- Interactive map of Ozakotsujibaru Site
- 33°20′21.9″N 130°55′26.0″E﻿ / ﻿33.339417°N 130.923889°E
- Type: Settlement trace
- Periods: Kofun period
- Location: Hita, Ōita, Japan
- Region: Kyushu

History
- Built: c.3rd-4th century

Site notes
- Public access: Yes (no facilities)

= Ozakotsujibaru Site =

Archaeological site in Japan

Ozakotsujibaru Site (小迫辻原遺跡) is an archaeological site with the traces of three Kofun period moated houses, located in the Ozako neighborhood of the city of Hita, Ōita, on the island of Kyushu Japan. The site was designated a National Historic Site of Japan in 1996.

==Overview==
The Ozakotsujibaru Site is located on a plateau at an elevation of approximately 120 meters, commonly known as Tsujihara, in the northern part of the Hita Basin. Prior to the construction of the Oita Expressway, excavations conducted by the Oita Prefectural Board of Education starting in 1985 uncovered the remains of three ring-moat villages which were built on the northwest side of the plateau from the Yayoi period and three rectangular ring-moat buildings from the early Kofun period in the southeastern part of the plateau. The remains of three moat houses are estimated to date from the end of the 3rd century to the beginning of the 4th century, based on excavated pottery, and are the oldest known residential traces for powerful local clans in the Kofun period.

No.1 Ring Moat House has a square moat approximately 47 meters on each side, with one all-pillar building measuring at least three by two bays inside the moat. No.2 Ring Moat House has a rectangular moat, measuring approximately 37 meters from east-to-west and 36 meters from north-to-south, approximately 3 meters wide at the top and one meter deep. Approximately two meters inside the moat, there was a trench parallel to the moat, 50 cm wide and 30 to 60 cm deep. The inner wall of this ditch is irregularly lined with small holes, suggesting that it was dug to erect a structure such as a fence or wall. Inside were two all-pillar buildings arranged to the north and south. It is assumed that one of these building was a residence used as a place for daily life, and the other was used for political purposes, or a place where ritual ceremonies were held. There is no other example in Japan where two ring-moat ruins have been excavated side by side.

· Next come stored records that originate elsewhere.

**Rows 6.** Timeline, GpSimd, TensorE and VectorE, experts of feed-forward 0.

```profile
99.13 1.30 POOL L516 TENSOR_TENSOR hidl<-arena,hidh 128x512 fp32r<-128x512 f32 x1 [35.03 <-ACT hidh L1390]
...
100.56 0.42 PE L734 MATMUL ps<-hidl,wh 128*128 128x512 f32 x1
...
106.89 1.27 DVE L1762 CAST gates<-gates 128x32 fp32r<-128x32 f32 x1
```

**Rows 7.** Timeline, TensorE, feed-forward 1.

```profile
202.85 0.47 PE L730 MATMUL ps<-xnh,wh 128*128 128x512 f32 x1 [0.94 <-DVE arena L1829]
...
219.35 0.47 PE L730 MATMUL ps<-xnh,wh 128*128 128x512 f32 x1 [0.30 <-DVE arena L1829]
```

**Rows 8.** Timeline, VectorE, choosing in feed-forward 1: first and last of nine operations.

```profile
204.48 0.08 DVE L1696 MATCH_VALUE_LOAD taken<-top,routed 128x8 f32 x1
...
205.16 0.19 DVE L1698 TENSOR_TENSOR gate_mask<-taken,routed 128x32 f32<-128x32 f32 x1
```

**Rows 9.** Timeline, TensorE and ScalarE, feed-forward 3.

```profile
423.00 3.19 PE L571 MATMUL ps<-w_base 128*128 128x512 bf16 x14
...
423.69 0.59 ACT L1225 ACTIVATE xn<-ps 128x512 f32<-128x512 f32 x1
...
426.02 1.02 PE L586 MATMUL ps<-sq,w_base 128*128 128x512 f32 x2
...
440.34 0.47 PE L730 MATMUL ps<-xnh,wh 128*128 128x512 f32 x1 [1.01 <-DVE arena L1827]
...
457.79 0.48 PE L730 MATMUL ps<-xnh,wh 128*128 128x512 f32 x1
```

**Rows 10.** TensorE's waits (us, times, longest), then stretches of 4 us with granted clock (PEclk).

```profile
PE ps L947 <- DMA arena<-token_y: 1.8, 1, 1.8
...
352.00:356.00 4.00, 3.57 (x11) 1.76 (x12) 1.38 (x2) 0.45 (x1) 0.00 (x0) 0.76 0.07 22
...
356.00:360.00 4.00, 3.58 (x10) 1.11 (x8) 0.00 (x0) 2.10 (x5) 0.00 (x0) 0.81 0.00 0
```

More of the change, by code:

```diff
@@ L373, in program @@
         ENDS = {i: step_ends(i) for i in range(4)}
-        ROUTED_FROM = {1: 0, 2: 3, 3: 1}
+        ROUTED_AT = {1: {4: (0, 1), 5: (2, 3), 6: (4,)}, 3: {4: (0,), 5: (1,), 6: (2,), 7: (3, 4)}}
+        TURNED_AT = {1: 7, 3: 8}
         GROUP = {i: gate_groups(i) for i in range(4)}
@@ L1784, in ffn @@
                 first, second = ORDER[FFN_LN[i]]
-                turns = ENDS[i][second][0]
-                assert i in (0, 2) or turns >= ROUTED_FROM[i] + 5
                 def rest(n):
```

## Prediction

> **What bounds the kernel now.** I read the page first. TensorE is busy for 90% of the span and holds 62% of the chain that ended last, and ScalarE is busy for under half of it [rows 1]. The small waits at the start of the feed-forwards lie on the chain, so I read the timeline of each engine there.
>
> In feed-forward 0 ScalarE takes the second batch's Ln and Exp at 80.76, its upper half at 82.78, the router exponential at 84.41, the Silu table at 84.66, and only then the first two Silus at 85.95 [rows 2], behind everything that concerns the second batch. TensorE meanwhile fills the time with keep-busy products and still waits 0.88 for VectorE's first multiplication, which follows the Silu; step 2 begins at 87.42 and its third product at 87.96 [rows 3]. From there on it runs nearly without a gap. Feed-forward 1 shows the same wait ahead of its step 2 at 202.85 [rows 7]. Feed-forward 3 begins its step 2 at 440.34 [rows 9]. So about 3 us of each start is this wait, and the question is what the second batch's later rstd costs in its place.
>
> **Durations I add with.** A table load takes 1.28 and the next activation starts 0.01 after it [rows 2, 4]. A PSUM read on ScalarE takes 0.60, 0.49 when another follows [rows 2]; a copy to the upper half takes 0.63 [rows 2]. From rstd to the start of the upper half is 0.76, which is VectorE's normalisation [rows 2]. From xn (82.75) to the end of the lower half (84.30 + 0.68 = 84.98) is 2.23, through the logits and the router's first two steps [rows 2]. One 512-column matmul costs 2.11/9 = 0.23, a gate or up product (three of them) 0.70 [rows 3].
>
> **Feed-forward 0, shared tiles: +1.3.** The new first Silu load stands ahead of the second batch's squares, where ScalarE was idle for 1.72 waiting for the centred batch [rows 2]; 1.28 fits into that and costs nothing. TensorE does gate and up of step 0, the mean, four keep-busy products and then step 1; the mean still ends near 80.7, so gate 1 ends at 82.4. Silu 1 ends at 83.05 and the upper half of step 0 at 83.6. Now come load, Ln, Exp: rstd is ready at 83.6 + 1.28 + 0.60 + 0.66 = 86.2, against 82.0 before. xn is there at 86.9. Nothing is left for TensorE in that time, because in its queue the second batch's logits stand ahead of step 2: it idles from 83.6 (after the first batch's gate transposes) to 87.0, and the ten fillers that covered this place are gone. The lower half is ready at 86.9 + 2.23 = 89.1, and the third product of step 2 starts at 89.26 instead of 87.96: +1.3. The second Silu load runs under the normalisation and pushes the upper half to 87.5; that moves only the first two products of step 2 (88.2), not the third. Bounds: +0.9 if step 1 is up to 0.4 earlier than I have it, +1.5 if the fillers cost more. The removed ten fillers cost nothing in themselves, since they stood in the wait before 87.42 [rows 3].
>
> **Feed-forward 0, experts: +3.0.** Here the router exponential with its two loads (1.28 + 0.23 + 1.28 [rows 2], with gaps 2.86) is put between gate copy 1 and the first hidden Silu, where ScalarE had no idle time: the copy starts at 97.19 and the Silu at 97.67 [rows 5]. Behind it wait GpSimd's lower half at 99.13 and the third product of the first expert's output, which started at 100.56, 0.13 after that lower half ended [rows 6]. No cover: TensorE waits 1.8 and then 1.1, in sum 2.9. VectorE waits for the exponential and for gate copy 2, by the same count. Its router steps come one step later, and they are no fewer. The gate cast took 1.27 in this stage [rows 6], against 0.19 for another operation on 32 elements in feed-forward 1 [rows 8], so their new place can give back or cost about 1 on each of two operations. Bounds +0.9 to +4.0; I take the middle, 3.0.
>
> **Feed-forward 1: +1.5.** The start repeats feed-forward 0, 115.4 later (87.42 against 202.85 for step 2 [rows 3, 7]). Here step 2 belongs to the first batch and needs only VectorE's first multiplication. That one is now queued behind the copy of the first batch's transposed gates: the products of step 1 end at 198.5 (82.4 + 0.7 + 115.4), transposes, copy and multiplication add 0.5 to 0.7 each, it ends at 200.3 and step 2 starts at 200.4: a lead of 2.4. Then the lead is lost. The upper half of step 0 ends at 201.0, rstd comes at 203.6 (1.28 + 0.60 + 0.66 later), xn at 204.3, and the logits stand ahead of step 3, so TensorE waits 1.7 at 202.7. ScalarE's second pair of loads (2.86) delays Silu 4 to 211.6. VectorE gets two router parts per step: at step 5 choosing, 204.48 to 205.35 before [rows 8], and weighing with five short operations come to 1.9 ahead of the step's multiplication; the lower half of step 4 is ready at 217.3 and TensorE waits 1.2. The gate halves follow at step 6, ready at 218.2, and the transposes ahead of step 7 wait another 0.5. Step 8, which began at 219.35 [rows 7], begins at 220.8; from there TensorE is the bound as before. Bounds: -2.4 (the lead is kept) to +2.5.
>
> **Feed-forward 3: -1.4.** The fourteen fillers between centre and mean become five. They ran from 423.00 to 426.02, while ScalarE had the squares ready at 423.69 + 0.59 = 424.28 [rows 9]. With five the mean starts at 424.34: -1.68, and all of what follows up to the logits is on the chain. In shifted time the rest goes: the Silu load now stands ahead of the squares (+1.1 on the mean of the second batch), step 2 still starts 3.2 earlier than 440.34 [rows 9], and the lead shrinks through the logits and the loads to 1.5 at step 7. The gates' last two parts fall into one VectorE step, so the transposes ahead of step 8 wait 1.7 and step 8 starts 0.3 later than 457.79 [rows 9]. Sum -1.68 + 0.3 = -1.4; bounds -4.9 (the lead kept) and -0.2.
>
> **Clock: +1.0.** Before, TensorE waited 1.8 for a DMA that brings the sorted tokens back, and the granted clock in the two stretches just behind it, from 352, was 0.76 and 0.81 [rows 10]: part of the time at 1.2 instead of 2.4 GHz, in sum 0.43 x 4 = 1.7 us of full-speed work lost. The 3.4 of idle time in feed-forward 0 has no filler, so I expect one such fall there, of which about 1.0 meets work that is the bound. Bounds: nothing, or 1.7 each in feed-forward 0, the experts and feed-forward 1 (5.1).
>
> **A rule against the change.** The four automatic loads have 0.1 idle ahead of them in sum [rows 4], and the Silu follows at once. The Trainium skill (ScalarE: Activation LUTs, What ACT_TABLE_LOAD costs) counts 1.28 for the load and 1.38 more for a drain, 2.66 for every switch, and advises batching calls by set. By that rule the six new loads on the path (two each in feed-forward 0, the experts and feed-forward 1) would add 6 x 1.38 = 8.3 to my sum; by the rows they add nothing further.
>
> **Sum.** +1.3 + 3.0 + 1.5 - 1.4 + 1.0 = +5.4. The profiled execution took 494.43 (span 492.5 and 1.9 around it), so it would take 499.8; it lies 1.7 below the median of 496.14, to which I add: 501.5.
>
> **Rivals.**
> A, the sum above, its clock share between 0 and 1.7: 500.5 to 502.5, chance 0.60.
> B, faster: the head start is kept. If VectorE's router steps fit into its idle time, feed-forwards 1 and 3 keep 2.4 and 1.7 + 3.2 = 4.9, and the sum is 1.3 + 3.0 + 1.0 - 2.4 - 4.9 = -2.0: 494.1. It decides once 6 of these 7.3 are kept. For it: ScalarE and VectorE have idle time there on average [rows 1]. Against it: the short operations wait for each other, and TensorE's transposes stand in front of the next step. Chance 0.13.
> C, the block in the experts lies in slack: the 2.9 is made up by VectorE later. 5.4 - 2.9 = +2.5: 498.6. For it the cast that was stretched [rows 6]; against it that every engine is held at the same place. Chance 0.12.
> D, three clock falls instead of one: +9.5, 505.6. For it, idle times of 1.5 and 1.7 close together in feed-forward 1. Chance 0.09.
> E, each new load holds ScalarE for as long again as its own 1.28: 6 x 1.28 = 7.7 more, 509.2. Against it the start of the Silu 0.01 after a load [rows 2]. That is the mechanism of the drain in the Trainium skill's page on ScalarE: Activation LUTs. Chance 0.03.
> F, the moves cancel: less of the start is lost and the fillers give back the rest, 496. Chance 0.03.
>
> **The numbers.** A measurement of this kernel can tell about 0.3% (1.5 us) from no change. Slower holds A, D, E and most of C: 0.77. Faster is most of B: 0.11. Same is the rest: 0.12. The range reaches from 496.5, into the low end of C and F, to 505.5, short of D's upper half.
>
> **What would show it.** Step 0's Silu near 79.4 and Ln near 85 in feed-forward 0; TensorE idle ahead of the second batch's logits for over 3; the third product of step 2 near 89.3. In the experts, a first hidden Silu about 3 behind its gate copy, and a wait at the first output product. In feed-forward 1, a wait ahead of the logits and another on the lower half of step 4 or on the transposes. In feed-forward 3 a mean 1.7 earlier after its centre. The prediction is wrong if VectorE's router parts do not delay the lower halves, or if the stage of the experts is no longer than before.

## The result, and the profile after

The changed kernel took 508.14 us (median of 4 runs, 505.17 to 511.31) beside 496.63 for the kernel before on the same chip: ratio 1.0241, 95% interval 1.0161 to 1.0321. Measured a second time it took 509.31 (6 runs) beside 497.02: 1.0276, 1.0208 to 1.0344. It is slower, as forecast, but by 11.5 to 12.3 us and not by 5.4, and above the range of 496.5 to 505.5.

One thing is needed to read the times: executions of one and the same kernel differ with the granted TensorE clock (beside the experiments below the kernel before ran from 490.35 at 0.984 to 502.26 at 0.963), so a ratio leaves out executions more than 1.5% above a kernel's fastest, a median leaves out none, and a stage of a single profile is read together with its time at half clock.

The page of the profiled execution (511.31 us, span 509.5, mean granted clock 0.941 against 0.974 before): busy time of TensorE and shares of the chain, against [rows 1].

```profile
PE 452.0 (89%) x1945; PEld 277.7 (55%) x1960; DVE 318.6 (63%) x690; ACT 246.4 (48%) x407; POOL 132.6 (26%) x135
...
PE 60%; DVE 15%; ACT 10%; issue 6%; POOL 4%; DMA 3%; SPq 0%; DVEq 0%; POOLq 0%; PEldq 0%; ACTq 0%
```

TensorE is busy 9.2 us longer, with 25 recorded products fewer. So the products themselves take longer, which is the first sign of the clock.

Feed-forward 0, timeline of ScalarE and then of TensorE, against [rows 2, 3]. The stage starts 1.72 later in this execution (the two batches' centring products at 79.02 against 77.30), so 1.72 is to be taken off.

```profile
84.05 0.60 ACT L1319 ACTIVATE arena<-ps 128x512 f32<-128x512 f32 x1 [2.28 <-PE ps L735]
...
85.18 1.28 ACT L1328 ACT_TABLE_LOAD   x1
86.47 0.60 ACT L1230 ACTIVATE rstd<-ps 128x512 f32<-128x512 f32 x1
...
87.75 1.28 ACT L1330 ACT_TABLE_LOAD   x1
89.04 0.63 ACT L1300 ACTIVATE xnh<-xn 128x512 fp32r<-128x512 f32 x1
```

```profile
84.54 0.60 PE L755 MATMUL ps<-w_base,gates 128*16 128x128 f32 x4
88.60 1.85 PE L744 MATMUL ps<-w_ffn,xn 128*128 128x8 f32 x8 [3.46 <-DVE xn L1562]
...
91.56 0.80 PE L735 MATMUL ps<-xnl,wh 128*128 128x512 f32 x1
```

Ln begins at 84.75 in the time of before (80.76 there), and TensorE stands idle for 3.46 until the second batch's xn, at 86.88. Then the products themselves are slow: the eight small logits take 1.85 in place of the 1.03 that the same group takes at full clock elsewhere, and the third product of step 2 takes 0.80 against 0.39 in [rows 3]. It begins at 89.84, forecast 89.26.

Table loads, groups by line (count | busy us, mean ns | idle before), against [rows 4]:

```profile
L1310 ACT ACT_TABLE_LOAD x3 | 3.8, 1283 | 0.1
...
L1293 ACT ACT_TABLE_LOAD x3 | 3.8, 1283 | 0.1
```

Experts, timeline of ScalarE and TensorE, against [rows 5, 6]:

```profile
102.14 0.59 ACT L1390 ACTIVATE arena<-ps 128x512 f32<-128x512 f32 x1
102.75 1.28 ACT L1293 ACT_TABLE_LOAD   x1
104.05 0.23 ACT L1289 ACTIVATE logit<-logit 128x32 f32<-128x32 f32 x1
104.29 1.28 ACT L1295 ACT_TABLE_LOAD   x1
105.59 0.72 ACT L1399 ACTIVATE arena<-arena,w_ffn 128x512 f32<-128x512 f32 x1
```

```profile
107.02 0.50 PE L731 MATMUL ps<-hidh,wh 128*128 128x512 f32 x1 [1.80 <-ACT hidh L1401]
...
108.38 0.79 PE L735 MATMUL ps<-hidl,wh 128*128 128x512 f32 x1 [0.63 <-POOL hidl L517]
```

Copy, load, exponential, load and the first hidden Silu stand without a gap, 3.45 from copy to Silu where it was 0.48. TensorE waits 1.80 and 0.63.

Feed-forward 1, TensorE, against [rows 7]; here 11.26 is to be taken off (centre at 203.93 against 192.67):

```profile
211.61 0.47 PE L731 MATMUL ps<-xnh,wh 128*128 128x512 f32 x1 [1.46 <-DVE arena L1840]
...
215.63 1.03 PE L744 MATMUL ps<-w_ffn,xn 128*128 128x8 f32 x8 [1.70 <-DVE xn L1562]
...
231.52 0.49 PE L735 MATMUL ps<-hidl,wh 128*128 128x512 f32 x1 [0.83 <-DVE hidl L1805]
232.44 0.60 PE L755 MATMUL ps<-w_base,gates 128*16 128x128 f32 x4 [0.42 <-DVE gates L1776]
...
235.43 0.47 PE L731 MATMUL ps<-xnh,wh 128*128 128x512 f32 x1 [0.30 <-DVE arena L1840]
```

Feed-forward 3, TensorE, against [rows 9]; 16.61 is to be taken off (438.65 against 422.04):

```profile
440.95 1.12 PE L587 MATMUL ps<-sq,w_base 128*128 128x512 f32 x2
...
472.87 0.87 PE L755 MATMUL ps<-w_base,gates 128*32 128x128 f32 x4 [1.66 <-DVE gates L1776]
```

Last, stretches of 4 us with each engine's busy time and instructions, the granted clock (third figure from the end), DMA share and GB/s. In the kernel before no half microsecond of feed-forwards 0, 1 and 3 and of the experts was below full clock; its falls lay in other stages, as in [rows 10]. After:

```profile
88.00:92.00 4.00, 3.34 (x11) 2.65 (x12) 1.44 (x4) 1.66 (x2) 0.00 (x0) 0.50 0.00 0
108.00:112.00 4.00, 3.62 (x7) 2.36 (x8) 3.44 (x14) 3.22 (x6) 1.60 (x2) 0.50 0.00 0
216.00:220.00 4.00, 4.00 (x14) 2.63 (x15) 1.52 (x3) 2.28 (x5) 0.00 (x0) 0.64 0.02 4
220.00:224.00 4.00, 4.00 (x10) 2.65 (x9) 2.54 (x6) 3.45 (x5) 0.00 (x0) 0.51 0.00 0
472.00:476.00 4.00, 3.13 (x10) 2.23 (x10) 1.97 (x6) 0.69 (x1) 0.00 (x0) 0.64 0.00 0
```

The No.3 Ring Moat House is located a little apart from the No.1 and No.2 ruins. It contained a building measuring three by two bays inside the moat, which is about 20 meters on each side. It is unknown whether these three residence ruins coexisted at the same time or were built at different times, but it is believed that this structure may date from the early Nara period.

The structure of the residences of powerful clans from the Kofun period can be inferred from house-shaped haniwa found in kofun burial mound and house-shaped patterns on bronze mirrors found as grave goods. Around 30 ruins from the 5th to 6th centuries have been excavated, but there are no other ruins from the 3rd to 4th centuries, and thus this is an important site in understanding the state of local power during the process of establishing control by the Yamato State over Kyushu.

The site has been backfilled for preservation, and is now an empty field with an explanatory placard. It is approximately ten minutes by car from Teruoka Station on the JR Kyushu Kyūdai Main Line.